→ **Extracted data**:

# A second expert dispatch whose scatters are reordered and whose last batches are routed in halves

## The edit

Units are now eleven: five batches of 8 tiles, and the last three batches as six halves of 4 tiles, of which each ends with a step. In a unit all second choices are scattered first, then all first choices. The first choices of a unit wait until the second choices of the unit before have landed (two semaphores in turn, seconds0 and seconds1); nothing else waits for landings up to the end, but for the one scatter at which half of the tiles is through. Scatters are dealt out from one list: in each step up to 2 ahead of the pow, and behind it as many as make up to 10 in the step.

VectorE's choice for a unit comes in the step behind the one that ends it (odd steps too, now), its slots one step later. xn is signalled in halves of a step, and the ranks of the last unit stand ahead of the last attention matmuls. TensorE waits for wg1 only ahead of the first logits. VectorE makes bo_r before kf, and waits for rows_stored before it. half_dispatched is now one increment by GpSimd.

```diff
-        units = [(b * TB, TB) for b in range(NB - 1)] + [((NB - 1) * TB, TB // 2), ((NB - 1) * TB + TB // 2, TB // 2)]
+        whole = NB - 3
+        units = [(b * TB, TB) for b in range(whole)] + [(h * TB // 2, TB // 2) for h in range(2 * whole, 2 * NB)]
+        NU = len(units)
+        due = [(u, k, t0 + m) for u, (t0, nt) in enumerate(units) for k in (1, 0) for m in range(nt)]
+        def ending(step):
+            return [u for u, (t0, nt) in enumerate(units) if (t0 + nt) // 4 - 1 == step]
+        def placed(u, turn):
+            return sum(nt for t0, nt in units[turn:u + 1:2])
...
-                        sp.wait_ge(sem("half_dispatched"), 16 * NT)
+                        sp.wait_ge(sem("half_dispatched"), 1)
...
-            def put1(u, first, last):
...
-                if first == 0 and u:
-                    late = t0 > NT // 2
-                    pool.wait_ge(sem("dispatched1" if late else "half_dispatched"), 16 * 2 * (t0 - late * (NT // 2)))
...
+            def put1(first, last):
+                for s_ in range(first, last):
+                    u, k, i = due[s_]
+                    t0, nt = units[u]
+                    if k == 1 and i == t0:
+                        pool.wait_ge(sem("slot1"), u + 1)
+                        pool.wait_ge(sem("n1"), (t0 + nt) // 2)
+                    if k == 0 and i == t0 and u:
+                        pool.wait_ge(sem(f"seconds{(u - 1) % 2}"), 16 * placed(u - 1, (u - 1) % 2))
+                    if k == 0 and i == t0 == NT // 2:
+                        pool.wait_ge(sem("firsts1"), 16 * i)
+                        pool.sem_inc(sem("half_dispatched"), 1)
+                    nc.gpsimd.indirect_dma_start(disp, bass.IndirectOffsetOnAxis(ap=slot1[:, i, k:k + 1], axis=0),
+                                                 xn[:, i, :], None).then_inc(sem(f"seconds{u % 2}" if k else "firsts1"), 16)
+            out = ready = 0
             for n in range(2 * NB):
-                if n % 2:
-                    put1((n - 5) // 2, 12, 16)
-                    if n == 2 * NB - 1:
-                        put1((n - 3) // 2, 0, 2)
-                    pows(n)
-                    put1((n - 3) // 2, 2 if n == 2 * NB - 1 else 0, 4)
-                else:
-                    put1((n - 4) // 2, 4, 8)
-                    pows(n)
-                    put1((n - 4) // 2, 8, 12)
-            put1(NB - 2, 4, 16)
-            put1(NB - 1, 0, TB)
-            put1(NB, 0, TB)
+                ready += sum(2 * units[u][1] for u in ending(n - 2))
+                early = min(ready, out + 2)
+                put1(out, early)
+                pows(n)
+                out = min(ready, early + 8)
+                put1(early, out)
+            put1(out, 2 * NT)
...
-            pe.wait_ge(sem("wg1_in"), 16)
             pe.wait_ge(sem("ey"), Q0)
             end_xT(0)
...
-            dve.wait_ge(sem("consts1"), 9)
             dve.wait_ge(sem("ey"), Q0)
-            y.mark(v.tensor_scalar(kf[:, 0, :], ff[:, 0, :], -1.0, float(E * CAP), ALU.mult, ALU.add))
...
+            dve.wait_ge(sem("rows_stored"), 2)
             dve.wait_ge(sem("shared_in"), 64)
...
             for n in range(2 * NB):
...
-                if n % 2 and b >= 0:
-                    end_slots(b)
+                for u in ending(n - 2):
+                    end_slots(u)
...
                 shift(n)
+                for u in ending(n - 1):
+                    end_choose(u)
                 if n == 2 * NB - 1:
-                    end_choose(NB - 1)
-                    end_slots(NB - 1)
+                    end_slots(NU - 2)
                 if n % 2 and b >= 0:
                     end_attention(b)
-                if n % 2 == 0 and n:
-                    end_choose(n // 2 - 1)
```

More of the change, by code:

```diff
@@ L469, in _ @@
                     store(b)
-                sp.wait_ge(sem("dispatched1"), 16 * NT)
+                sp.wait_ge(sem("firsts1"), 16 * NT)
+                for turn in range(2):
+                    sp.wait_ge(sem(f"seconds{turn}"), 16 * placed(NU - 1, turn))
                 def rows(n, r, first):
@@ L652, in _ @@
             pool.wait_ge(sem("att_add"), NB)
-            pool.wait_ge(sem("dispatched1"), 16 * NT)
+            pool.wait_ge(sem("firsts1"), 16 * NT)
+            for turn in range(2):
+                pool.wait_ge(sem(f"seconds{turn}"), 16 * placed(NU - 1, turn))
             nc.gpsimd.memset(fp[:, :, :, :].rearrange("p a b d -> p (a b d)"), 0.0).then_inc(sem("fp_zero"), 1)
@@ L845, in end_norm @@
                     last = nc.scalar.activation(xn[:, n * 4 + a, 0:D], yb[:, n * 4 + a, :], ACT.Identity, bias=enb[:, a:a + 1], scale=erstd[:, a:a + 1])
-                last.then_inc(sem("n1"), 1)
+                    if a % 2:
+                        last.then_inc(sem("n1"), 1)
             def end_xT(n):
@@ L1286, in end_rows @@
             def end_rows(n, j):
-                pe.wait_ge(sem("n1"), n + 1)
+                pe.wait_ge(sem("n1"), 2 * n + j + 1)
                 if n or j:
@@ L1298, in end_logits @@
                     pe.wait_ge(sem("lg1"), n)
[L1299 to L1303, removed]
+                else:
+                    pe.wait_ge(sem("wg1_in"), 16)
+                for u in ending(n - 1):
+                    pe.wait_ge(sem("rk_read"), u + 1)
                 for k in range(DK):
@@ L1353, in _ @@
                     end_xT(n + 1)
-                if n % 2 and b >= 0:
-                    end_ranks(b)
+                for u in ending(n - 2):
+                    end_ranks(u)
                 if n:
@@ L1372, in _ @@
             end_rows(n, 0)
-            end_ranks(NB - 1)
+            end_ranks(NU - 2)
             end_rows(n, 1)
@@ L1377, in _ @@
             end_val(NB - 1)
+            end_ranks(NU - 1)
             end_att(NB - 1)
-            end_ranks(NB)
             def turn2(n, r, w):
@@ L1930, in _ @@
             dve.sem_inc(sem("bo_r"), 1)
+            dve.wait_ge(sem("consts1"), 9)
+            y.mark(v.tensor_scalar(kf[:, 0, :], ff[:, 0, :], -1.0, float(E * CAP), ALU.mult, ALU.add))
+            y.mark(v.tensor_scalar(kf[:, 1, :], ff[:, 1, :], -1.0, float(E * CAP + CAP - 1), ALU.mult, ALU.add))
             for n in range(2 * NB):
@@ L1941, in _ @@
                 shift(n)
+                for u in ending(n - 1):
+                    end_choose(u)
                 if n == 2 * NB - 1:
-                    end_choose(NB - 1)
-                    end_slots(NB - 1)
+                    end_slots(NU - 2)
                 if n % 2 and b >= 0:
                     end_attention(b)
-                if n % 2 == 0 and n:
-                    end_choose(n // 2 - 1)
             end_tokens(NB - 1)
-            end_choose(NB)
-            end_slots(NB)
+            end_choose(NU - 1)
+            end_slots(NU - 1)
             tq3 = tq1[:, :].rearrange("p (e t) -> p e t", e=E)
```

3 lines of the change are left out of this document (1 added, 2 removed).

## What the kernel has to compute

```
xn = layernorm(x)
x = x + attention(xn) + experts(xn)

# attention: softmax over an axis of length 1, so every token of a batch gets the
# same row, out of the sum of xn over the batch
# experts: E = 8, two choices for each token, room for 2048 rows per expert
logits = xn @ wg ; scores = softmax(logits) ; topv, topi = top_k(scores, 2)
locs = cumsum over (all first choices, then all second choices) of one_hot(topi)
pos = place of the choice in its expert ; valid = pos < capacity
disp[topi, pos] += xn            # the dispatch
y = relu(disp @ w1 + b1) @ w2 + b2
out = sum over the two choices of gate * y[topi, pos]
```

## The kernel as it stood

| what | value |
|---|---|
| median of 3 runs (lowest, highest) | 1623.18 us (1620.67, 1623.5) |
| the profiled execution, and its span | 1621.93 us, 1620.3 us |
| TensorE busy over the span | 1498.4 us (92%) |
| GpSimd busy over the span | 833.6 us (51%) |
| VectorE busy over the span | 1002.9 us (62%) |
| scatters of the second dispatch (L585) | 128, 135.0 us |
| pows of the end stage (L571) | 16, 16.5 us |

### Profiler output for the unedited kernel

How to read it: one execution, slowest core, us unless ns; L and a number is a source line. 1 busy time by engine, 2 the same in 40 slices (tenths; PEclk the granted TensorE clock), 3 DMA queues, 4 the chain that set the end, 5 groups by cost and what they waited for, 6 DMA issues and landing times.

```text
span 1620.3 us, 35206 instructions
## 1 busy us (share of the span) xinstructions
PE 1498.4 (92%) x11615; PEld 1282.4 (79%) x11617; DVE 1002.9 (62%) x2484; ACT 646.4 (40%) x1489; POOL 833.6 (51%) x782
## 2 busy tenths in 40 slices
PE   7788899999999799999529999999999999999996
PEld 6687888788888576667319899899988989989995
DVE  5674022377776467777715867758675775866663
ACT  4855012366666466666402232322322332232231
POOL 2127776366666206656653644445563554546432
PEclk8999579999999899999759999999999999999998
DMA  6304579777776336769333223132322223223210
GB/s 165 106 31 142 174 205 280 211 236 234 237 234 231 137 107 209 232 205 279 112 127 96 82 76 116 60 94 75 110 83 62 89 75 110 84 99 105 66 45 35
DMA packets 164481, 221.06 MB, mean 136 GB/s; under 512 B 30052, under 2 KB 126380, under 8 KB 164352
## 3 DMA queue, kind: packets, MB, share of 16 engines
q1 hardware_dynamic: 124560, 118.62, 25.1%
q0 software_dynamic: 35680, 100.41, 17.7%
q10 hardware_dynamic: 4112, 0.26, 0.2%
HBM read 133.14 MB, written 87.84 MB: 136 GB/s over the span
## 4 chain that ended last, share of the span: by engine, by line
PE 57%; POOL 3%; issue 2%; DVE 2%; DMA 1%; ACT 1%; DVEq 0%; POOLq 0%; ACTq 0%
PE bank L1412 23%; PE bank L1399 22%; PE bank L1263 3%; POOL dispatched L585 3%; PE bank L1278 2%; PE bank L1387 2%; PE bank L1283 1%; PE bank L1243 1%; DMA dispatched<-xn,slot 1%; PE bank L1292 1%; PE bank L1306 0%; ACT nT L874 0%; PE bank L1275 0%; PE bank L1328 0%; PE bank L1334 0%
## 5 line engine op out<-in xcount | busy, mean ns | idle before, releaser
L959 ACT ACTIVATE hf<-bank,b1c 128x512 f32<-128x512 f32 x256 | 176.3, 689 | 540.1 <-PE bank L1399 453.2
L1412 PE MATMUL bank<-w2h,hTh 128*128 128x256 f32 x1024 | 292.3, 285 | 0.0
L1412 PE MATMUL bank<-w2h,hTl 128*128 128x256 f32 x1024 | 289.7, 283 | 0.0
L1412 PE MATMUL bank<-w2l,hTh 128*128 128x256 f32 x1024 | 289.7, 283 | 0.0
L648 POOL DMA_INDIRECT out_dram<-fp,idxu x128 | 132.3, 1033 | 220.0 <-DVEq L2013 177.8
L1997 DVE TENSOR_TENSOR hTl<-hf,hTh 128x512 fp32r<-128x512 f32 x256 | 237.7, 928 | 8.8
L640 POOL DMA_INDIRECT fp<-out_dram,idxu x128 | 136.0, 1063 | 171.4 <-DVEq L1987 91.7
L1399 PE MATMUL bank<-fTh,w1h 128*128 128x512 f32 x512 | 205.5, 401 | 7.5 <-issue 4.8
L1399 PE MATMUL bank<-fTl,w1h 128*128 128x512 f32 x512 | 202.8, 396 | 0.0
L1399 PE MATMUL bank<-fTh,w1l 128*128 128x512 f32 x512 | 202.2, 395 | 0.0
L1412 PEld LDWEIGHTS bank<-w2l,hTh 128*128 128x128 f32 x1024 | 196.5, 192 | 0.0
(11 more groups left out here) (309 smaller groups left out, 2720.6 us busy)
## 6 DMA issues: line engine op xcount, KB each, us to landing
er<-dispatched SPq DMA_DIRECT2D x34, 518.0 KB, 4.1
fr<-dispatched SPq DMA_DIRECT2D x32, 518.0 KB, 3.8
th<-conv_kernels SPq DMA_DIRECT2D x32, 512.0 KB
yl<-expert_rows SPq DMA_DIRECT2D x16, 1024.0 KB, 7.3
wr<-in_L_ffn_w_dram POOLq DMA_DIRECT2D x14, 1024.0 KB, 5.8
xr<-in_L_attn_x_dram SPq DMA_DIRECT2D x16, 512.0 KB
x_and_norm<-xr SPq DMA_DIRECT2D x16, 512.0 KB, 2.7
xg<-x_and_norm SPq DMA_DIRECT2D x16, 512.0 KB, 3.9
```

→ **About this task**:
Look through the entries and copy every line in which the string "ready" appears.

→ **Output for this exercise**:
+            out = ready = 0
+                ready += sum(2 * units[u][1] for u in ending(n - 2))
+                early = min(ready, out + 2)
+                out = min(ready, early + 8)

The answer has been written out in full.